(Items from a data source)
'''

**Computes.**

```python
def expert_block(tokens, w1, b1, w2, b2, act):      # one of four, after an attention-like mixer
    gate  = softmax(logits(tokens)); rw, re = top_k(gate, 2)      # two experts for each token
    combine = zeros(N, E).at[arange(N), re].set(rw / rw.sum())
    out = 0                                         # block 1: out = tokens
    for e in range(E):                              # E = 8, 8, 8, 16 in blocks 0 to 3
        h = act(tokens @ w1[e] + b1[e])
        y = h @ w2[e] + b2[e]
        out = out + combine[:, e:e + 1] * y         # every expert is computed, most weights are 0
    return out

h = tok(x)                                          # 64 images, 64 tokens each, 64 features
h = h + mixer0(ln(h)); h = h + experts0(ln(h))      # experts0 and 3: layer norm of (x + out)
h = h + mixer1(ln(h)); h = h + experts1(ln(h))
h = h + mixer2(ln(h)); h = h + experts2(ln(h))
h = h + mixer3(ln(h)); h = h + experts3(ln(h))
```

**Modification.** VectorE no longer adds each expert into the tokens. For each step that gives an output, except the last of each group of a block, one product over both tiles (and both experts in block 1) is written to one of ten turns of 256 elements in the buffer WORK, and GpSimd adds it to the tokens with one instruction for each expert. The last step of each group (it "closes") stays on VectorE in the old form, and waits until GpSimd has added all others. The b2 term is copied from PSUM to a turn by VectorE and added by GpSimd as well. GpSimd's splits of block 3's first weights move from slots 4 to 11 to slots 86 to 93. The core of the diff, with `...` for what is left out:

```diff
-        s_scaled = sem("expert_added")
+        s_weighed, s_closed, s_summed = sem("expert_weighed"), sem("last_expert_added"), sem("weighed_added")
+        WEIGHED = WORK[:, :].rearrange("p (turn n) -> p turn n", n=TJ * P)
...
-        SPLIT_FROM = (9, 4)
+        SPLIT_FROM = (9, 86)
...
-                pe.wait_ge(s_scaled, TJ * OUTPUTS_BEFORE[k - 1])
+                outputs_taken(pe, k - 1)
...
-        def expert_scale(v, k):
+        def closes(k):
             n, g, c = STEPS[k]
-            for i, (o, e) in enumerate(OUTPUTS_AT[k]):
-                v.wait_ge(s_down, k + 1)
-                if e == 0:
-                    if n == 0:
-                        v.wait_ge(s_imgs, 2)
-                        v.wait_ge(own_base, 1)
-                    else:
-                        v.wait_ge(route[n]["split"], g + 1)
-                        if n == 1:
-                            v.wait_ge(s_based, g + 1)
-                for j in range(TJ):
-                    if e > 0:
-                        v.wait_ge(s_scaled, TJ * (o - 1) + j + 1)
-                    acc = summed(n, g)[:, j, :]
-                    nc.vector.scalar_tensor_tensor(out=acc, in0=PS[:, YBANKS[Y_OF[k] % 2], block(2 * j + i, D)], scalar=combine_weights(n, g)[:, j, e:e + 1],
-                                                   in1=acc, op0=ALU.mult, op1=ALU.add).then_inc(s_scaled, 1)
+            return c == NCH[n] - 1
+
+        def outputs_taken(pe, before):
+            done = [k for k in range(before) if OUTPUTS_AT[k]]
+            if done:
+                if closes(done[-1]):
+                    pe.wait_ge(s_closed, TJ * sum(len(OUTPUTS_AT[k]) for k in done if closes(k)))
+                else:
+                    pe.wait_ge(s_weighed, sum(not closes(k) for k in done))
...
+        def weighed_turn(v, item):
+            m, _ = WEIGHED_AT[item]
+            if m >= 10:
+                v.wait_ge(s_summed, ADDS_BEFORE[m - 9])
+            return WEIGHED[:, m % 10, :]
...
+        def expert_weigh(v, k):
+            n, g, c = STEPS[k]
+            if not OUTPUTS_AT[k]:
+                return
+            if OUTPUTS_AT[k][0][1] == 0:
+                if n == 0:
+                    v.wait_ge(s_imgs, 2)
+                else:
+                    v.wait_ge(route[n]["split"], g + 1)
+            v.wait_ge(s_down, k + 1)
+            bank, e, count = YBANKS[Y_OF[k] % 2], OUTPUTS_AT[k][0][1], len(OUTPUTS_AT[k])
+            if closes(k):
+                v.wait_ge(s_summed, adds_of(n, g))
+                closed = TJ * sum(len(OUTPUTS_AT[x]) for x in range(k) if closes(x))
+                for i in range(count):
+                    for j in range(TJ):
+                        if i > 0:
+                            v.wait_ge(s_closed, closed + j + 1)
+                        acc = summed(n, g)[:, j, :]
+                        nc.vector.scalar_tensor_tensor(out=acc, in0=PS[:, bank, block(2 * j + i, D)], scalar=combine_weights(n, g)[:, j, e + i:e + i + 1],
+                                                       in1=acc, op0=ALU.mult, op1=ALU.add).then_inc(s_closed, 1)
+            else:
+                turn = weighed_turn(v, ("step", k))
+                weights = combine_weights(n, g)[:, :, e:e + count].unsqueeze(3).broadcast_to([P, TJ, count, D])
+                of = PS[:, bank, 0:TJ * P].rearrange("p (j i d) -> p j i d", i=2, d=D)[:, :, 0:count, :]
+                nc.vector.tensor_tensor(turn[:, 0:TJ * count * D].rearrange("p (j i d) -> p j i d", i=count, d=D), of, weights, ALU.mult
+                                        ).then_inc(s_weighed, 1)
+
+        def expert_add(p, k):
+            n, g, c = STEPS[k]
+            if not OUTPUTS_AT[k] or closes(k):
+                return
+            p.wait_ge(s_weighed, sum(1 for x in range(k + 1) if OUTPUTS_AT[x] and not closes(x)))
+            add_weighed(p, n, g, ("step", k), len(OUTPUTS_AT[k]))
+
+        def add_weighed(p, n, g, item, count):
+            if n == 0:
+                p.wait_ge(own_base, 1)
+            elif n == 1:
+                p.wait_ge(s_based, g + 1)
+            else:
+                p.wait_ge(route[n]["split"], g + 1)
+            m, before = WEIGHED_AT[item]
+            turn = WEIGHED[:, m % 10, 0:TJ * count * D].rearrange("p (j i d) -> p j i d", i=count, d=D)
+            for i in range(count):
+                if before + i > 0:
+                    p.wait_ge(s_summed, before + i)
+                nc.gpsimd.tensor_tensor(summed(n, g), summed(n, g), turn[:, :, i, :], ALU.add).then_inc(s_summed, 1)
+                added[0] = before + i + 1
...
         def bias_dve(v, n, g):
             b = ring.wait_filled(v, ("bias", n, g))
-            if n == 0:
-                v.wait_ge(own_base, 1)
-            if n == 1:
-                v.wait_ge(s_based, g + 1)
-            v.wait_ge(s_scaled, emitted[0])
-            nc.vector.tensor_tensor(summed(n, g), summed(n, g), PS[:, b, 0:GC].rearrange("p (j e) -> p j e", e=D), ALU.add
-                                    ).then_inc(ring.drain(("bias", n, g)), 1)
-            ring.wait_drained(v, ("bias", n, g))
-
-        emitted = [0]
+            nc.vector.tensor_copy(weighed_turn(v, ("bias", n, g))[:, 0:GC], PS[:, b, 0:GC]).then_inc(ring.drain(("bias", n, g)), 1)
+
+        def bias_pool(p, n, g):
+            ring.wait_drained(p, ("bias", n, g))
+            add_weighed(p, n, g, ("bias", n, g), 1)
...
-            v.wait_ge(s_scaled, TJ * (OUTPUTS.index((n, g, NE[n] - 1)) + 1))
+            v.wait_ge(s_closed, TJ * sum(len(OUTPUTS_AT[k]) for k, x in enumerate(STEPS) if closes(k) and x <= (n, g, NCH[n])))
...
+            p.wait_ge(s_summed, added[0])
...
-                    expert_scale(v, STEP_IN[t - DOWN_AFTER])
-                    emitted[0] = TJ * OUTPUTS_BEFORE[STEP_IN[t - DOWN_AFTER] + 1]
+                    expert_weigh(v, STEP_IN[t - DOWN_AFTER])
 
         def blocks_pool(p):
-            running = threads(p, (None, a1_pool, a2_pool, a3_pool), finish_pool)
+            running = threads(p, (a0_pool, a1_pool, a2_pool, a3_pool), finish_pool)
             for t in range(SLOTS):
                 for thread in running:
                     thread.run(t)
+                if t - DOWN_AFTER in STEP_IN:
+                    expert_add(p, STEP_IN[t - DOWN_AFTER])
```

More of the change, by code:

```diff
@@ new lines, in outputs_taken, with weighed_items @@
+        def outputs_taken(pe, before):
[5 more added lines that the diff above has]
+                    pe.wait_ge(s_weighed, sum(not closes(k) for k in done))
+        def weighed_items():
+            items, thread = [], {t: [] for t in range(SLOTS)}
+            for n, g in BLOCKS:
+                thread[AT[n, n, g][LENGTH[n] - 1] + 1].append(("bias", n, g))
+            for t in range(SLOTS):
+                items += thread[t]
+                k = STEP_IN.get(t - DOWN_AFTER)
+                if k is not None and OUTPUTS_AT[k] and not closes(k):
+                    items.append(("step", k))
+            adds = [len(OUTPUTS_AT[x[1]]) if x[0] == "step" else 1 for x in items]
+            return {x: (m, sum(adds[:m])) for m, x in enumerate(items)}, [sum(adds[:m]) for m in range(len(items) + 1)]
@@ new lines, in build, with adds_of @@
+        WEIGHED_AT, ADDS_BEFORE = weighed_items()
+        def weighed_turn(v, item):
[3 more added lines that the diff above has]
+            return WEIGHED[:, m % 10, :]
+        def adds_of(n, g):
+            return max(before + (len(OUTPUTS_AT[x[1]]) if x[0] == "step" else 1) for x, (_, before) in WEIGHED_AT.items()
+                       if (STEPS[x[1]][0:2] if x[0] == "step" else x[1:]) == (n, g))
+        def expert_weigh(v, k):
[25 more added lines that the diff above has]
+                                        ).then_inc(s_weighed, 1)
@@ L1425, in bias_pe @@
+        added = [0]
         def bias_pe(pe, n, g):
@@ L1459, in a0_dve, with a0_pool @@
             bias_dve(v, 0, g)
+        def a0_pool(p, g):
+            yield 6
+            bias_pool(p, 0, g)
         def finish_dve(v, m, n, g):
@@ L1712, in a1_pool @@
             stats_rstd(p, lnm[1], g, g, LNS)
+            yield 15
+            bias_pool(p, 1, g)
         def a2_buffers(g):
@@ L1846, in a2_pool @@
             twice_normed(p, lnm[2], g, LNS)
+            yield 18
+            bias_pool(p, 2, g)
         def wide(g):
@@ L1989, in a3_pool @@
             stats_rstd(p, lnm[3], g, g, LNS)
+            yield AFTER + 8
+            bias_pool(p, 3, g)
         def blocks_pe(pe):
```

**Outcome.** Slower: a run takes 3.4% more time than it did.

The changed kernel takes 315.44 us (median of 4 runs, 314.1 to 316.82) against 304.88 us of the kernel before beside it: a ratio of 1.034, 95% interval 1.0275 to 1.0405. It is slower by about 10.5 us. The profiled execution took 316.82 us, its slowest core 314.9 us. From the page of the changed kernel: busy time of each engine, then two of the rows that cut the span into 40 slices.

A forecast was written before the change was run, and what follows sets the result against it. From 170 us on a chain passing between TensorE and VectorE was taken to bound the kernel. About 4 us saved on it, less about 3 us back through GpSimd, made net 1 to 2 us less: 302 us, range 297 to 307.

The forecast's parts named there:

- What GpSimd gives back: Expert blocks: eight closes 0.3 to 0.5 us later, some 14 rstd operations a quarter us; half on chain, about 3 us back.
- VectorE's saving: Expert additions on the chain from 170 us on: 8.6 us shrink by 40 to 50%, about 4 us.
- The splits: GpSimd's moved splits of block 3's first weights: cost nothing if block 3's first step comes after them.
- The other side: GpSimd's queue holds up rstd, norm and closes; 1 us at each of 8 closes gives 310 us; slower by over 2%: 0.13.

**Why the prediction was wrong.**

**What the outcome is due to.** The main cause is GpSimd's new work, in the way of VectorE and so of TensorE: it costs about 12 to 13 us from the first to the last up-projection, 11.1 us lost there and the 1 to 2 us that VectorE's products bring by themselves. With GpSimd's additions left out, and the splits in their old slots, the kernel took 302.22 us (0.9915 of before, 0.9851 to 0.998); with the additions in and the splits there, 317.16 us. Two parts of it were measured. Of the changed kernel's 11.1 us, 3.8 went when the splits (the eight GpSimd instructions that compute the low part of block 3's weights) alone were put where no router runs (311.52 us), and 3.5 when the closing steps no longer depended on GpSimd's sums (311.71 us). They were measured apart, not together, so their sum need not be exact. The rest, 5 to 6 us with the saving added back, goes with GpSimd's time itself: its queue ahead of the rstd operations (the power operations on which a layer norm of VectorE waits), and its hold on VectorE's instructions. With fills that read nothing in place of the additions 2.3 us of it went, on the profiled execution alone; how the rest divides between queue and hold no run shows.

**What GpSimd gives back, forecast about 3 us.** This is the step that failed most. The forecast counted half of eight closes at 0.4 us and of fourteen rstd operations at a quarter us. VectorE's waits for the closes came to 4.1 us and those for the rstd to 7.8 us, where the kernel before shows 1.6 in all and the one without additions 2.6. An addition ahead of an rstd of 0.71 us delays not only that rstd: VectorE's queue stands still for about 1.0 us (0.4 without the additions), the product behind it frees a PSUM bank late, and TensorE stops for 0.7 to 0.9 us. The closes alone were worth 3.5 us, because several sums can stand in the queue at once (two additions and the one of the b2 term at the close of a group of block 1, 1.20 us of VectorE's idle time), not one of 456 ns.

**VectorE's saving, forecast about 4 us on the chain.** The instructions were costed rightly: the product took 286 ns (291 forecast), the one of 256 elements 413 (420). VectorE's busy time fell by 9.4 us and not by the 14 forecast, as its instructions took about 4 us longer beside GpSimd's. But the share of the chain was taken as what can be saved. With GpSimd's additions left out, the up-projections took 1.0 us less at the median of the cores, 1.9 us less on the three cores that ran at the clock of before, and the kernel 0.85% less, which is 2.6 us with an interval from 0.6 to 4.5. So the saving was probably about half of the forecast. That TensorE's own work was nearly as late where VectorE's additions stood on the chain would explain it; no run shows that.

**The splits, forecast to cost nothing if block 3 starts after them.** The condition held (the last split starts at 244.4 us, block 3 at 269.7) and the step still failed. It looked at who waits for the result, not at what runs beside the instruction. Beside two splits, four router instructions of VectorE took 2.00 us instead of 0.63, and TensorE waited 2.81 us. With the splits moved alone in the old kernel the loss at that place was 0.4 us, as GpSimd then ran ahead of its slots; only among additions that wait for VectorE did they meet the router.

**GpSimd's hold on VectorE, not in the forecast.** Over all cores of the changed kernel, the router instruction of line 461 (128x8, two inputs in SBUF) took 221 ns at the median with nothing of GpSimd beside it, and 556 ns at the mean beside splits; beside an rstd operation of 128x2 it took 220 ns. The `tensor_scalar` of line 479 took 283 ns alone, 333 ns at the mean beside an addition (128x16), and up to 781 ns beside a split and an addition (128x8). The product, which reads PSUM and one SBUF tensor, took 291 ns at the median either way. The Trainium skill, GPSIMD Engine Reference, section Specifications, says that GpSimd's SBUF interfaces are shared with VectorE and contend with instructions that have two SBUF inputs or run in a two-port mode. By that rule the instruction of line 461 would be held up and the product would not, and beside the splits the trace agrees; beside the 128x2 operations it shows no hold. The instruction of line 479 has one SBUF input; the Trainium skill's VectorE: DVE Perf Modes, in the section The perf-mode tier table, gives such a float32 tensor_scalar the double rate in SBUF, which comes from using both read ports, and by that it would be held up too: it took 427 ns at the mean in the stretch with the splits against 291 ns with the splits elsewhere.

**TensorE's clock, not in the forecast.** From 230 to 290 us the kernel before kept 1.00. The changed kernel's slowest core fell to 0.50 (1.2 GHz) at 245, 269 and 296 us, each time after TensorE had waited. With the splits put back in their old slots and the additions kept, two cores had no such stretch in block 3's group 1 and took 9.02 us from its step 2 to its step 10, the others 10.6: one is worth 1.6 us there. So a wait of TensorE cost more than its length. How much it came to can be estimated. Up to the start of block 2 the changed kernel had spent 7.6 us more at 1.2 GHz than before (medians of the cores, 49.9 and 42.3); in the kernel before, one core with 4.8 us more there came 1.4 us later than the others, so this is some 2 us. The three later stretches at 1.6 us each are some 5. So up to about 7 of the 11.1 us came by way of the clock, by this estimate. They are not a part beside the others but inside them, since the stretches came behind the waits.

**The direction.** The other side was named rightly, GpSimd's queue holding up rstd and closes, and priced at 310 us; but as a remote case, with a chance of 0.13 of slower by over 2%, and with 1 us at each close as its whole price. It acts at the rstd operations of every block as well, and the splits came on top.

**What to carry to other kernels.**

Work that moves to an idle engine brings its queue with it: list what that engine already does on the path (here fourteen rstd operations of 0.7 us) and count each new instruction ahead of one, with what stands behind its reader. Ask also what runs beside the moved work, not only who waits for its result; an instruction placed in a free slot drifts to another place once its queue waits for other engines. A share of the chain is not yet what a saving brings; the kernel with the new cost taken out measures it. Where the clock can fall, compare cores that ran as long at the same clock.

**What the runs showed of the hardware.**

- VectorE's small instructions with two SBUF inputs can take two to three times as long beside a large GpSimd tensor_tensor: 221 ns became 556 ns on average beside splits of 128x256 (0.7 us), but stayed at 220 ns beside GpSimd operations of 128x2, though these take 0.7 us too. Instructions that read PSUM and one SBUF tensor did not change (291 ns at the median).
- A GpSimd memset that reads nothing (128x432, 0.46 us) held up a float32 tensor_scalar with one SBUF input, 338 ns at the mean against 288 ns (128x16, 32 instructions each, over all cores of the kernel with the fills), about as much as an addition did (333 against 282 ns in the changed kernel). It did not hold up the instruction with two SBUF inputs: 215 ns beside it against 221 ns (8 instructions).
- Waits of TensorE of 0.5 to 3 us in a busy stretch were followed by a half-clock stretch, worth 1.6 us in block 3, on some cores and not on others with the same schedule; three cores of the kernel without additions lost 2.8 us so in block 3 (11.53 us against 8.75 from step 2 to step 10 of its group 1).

'''

Task to carry out
Return all lines of the data in which the string "than" appears.

Final answer
**Outcome.** Slower: a run takes 3.4% more time than it did.
**TensorE's clock, not in the forecast.** From 230 to 290 us the kernel before kept 1.00. The changed kernel's slowest core fell to 0.50 (1.2 GHz) at 245, 269 and 296 us, each time after TensorE had waited. With the splits put back in their old slots and the additions kept, two cores had no such stretch in block 3's group 1 and took 9.02 us from its step 2 to its step 10, the others 10.6: one is worth 1.6 us there. So a wait of TensorE cost more than its length. How much it came to can be estimated. Up to the start of block 2 the changed kernel had spent 7.6 us more at 1.2 GHz than before (medians of the cores, 49.9 and 42.3); in the kernel before, one core with 4.8 us more there came 1.4 us later than the others, so this is some 2 us. The three later stretches at 1.6 us each are some 5. So up to about 7 of the 11.1 us came by way of the clock, by this estimate. They are not a part beside the others but inside them, since the stretches came behind the waits.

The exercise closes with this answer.